* YOUR ASSIGNMENT *
Check every line of the records below for the string "source", then report only how many lines have it.

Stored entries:
↓
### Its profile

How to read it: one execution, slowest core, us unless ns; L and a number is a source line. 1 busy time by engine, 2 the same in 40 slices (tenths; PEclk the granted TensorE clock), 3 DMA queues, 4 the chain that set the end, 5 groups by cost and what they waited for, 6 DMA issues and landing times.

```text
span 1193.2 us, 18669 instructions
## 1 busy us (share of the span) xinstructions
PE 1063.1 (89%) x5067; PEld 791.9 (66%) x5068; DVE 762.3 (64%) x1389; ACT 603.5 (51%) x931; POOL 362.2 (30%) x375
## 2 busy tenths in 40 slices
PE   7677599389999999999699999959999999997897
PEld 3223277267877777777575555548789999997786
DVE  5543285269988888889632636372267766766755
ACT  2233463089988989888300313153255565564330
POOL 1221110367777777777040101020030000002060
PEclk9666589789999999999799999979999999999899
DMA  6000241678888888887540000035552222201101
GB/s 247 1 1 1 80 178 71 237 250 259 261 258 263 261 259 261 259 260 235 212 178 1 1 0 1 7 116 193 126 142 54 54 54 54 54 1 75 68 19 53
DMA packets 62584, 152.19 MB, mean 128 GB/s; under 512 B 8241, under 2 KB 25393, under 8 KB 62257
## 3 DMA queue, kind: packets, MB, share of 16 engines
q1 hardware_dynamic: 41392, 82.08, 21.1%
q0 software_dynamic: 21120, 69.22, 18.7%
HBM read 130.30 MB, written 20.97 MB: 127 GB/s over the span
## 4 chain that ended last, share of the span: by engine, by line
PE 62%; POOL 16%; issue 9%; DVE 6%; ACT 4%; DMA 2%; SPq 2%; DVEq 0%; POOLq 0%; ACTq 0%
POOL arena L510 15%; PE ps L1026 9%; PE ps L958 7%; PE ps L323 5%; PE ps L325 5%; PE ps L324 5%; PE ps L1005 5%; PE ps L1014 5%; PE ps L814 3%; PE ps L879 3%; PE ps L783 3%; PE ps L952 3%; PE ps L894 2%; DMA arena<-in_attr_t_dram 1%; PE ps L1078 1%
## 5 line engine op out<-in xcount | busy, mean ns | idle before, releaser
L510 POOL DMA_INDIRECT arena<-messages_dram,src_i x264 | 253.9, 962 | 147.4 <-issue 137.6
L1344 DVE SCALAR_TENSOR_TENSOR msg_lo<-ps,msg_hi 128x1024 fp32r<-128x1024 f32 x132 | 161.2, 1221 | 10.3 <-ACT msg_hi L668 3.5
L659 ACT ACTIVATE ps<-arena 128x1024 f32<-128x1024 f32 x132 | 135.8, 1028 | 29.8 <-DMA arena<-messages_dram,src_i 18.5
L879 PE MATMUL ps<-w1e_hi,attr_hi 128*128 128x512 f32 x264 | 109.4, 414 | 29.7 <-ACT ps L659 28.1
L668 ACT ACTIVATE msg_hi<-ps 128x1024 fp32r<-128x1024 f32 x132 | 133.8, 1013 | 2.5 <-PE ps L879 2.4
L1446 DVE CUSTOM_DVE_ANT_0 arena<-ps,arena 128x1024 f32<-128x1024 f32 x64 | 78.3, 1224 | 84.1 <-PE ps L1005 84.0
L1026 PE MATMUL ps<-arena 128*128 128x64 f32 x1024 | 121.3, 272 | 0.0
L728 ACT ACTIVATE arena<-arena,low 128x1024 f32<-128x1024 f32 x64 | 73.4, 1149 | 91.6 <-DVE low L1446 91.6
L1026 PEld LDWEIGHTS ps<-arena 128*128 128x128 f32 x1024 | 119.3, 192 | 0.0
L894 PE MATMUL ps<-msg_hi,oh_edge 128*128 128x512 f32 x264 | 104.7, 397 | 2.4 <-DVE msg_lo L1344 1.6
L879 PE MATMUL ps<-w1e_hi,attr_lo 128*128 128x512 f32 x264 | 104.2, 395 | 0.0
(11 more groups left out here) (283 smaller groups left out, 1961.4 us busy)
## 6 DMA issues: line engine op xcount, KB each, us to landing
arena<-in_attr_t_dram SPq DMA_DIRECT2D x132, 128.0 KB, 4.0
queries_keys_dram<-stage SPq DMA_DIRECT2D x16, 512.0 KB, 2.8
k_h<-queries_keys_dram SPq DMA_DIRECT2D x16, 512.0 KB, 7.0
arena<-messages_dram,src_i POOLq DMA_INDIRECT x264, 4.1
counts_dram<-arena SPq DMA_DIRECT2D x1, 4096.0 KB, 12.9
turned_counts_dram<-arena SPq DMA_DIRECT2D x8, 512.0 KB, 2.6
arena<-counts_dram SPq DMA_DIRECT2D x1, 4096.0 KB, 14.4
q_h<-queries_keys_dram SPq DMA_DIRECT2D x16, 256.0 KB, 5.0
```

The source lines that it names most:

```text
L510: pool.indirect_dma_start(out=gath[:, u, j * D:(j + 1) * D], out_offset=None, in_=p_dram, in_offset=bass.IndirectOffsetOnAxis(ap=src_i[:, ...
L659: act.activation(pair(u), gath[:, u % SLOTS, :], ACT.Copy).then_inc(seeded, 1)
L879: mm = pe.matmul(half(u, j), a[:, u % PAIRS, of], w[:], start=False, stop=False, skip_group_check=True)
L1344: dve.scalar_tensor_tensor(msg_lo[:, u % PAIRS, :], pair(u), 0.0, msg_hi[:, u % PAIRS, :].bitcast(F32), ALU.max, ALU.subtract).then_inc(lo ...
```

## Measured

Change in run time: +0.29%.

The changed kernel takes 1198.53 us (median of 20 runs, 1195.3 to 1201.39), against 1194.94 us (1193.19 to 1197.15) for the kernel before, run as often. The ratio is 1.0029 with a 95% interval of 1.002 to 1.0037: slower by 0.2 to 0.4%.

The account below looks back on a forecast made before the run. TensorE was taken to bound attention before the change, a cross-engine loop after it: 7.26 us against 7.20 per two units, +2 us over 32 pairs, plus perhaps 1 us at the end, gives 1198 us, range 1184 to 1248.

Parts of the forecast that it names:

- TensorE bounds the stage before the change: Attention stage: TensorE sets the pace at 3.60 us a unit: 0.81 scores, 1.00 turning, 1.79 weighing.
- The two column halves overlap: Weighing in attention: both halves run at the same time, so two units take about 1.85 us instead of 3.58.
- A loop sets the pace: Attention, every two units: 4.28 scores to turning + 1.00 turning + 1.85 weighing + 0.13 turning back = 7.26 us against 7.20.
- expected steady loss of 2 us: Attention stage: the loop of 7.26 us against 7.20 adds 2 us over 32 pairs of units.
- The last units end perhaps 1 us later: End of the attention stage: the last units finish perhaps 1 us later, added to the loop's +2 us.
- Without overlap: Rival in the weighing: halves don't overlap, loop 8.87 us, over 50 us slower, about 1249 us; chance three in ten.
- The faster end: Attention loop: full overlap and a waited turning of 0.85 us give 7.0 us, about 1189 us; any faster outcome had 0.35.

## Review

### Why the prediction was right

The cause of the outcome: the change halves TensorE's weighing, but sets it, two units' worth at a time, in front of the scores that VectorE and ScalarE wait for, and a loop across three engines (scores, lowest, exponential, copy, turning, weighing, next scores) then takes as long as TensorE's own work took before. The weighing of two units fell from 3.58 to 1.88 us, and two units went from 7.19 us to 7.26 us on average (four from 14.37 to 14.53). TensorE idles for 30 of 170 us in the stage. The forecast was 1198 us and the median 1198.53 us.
↑
↓
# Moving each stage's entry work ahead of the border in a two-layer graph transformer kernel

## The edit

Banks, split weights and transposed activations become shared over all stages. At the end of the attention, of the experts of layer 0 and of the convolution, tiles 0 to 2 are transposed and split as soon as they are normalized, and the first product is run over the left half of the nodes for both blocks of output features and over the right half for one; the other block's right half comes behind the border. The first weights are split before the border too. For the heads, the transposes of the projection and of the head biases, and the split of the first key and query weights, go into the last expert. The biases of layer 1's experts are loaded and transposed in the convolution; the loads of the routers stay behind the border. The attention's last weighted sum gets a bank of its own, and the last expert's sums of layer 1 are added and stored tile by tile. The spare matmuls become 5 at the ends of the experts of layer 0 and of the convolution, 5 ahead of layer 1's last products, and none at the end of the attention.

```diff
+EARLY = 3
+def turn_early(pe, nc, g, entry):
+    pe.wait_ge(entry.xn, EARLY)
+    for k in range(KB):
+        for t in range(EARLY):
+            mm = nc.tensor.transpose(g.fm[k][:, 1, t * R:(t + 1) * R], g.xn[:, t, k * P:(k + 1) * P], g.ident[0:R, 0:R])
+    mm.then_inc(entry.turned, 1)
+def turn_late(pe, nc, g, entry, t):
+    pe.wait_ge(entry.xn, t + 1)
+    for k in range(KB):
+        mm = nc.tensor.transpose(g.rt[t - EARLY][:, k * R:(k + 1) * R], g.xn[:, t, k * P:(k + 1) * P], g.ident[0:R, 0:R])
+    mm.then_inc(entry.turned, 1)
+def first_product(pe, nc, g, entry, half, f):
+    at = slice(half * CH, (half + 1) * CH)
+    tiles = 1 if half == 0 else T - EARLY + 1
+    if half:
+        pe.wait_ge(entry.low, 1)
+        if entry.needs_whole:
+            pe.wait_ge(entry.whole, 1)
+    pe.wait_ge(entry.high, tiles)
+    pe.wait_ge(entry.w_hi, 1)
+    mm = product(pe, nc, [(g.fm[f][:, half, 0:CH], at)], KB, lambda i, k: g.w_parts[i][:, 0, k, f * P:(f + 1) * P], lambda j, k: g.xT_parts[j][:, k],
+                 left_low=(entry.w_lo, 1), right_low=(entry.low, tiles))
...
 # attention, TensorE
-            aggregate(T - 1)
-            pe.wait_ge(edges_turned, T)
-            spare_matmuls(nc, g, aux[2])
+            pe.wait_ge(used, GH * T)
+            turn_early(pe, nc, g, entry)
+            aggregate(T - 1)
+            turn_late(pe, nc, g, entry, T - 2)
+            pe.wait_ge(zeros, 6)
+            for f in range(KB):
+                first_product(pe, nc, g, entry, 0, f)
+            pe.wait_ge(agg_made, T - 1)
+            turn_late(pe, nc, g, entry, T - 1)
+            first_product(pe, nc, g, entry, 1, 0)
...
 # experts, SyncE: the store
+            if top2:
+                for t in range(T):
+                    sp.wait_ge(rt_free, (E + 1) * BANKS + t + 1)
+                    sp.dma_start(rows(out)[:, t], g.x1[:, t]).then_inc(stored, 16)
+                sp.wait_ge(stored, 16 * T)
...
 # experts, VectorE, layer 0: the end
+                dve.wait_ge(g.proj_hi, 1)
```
↑
* EXERCISE SOLUTION *
2